*TASK ITEM*
Examine the records and identify each line that includes the string "bitcast". Copy those lines.
======== THE DATA
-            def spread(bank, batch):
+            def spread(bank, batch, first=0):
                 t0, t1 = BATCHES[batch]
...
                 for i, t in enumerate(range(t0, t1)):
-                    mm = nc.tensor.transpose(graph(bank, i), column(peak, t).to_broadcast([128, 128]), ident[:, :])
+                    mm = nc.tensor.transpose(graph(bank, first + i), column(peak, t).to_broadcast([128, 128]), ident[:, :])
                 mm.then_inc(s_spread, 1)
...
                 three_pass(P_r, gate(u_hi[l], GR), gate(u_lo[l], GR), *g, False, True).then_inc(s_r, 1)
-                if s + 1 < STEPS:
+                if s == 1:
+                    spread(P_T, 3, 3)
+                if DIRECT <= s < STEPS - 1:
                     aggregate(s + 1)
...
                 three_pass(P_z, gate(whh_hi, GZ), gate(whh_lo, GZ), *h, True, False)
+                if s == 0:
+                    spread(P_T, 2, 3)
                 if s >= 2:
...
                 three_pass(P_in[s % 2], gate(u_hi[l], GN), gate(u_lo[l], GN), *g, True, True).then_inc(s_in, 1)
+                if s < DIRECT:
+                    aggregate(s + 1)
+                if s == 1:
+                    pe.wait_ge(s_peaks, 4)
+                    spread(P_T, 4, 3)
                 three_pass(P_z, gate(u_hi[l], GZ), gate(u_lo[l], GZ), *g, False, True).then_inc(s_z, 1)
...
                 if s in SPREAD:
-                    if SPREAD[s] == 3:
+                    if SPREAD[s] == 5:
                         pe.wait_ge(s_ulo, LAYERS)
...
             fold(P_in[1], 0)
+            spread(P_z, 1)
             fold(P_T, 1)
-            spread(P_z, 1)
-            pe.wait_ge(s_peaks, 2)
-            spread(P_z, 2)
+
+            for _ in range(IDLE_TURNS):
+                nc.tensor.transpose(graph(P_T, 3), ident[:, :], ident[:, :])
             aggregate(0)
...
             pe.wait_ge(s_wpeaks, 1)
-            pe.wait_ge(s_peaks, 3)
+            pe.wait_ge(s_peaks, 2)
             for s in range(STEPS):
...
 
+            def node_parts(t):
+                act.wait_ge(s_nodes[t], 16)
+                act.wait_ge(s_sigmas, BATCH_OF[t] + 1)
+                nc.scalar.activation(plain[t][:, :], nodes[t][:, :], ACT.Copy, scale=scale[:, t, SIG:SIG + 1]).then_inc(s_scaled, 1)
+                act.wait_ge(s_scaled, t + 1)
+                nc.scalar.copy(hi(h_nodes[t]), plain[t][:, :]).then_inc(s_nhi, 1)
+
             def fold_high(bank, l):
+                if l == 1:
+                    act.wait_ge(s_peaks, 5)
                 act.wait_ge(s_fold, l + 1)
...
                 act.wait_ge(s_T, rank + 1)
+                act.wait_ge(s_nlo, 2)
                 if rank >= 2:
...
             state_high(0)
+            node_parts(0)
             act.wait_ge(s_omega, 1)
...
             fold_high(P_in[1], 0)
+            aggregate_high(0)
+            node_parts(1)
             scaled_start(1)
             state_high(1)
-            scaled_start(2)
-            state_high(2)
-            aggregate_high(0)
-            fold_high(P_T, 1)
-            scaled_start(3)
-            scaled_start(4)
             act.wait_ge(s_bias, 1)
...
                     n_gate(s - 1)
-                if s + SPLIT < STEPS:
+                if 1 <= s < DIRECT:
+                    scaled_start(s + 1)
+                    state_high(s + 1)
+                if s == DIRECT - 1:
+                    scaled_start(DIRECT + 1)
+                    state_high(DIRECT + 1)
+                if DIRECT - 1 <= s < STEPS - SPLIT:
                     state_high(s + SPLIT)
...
================
======== THE DATA
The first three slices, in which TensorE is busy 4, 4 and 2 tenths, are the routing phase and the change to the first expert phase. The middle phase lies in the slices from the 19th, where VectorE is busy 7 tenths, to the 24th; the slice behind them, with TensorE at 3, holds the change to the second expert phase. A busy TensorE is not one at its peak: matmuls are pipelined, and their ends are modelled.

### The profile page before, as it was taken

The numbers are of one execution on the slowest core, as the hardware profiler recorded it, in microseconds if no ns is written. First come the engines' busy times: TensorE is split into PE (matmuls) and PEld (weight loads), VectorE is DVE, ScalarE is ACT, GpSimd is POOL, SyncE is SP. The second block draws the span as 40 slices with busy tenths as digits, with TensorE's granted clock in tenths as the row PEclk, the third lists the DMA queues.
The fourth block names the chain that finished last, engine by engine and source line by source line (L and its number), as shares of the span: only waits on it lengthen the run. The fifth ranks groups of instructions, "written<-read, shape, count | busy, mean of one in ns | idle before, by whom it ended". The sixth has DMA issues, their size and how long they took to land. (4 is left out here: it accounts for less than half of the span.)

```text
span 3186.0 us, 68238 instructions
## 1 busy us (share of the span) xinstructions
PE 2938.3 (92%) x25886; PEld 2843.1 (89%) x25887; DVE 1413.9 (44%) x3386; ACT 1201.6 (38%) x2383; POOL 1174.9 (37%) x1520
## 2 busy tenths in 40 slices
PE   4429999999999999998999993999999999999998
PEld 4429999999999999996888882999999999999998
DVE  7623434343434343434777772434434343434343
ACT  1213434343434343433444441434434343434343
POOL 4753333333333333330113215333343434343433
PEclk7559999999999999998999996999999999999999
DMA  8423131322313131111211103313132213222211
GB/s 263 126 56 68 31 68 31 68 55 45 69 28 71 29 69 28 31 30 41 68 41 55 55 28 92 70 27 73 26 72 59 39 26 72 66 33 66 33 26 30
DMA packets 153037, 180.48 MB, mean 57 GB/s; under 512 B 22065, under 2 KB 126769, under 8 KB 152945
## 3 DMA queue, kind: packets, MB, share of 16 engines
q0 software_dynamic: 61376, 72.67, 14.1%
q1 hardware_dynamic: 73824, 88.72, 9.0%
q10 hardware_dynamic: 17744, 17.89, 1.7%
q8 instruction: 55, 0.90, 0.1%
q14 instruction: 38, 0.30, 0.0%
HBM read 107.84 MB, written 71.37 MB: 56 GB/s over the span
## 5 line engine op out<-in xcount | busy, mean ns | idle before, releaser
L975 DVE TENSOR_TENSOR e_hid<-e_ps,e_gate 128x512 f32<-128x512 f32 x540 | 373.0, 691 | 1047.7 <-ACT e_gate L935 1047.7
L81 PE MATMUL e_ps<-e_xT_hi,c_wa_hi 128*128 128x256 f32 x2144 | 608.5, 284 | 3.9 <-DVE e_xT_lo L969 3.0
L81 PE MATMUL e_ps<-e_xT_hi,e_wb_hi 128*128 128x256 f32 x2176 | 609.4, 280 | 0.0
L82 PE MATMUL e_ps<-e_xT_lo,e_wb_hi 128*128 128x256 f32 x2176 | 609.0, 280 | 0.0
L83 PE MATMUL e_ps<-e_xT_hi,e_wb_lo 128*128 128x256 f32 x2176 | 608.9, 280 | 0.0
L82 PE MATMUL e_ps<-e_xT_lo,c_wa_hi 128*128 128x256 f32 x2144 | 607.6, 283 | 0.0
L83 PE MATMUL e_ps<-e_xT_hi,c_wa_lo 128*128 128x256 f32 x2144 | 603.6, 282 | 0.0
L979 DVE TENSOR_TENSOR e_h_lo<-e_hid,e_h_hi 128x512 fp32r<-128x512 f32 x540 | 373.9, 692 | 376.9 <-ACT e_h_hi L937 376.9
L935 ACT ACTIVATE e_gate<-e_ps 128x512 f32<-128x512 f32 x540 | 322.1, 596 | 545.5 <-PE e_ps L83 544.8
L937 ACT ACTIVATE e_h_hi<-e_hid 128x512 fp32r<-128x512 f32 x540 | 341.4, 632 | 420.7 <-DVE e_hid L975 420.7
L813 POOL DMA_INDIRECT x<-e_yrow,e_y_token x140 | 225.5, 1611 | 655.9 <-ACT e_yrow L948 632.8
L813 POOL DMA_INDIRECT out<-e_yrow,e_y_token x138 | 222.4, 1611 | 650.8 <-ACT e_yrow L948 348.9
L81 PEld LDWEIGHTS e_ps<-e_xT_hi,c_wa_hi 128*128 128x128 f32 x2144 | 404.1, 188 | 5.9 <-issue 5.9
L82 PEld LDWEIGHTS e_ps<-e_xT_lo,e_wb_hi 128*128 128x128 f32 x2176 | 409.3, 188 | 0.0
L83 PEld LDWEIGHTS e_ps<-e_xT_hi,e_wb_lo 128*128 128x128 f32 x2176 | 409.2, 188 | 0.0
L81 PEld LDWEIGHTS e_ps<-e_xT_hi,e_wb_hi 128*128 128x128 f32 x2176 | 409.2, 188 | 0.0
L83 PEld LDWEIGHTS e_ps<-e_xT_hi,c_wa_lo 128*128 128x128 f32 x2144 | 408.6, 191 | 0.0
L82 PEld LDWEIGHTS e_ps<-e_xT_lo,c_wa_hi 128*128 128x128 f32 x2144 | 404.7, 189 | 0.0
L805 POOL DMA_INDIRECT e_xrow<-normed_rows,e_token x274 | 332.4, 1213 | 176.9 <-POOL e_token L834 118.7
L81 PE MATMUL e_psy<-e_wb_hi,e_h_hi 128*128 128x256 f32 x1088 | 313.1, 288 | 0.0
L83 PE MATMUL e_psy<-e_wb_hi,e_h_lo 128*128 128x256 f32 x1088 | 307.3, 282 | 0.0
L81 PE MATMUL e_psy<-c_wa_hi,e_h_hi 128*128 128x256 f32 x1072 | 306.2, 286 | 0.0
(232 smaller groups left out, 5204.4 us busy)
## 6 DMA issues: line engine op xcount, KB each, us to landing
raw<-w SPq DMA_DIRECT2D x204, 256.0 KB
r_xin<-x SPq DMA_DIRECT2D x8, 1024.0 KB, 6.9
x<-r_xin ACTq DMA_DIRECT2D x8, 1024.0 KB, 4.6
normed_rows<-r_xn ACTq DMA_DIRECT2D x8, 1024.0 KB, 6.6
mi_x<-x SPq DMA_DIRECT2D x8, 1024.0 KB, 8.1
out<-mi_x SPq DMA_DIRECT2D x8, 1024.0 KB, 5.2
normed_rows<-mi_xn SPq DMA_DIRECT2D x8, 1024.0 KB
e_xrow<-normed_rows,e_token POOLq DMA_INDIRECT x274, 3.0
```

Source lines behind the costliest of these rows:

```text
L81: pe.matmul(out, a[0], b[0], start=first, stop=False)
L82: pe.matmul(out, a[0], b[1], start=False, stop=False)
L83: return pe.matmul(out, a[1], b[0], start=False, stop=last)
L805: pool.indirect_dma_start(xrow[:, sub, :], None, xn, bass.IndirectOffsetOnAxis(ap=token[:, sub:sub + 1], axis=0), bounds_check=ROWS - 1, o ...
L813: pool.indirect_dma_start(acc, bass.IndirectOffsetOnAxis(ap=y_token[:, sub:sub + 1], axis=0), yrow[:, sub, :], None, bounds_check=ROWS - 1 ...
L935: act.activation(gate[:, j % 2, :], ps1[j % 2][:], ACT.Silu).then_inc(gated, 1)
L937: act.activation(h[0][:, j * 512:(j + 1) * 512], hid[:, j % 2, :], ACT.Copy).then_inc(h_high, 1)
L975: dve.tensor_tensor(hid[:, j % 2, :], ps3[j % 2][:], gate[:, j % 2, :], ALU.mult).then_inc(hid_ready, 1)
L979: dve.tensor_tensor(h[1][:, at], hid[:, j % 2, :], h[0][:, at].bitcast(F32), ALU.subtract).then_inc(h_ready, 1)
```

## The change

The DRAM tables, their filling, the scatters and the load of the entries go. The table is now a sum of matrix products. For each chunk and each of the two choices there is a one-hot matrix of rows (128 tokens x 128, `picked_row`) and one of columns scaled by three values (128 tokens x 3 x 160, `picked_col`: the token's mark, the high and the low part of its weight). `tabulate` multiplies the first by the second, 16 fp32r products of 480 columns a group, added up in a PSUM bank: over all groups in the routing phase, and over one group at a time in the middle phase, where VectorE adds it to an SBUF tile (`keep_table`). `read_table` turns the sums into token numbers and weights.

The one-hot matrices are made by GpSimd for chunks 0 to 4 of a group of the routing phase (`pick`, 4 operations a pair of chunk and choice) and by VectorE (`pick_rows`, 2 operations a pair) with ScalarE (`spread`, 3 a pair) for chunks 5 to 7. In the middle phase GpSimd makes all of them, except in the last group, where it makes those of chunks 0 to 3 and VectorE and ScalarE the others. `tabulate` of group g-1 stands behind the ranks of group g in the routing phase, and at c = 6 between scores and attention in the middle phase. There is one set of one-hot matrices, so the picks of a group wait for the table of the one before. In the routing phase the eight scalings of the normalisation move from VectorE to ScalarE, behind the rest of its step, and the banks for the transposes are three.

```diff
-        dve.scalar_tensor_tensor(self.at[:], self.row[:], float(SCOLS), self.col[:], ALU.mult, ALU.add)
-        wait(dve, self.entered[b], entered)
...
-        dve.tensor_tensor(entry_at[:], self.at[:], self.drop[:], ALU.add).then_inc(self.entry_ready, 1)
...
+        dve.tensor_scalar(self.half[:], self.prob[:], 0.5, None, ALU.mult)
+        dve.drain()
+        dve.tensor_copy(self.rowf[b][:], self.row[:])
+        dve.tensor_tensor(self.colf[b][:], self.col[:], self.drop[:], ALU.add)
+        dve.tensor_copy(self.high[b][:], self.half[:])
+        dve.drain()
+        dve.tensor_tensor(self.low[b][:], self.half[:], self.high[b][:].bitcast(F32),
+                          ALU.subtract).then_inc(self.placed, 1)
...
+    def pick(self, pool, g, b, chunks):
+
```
================
*OUTPUT OF THE EXERCISE*
L979: dve.tensor_tensor(h[1][:, at], hid[:, j % 2, :], h[0][:, at].bitcast(F32), ALU.subtract).then_inc(h_ready, 1)
+        dve.tensor_tensor(self.low[b][:], self.half[:], self.high[b][:].bitcast(F32),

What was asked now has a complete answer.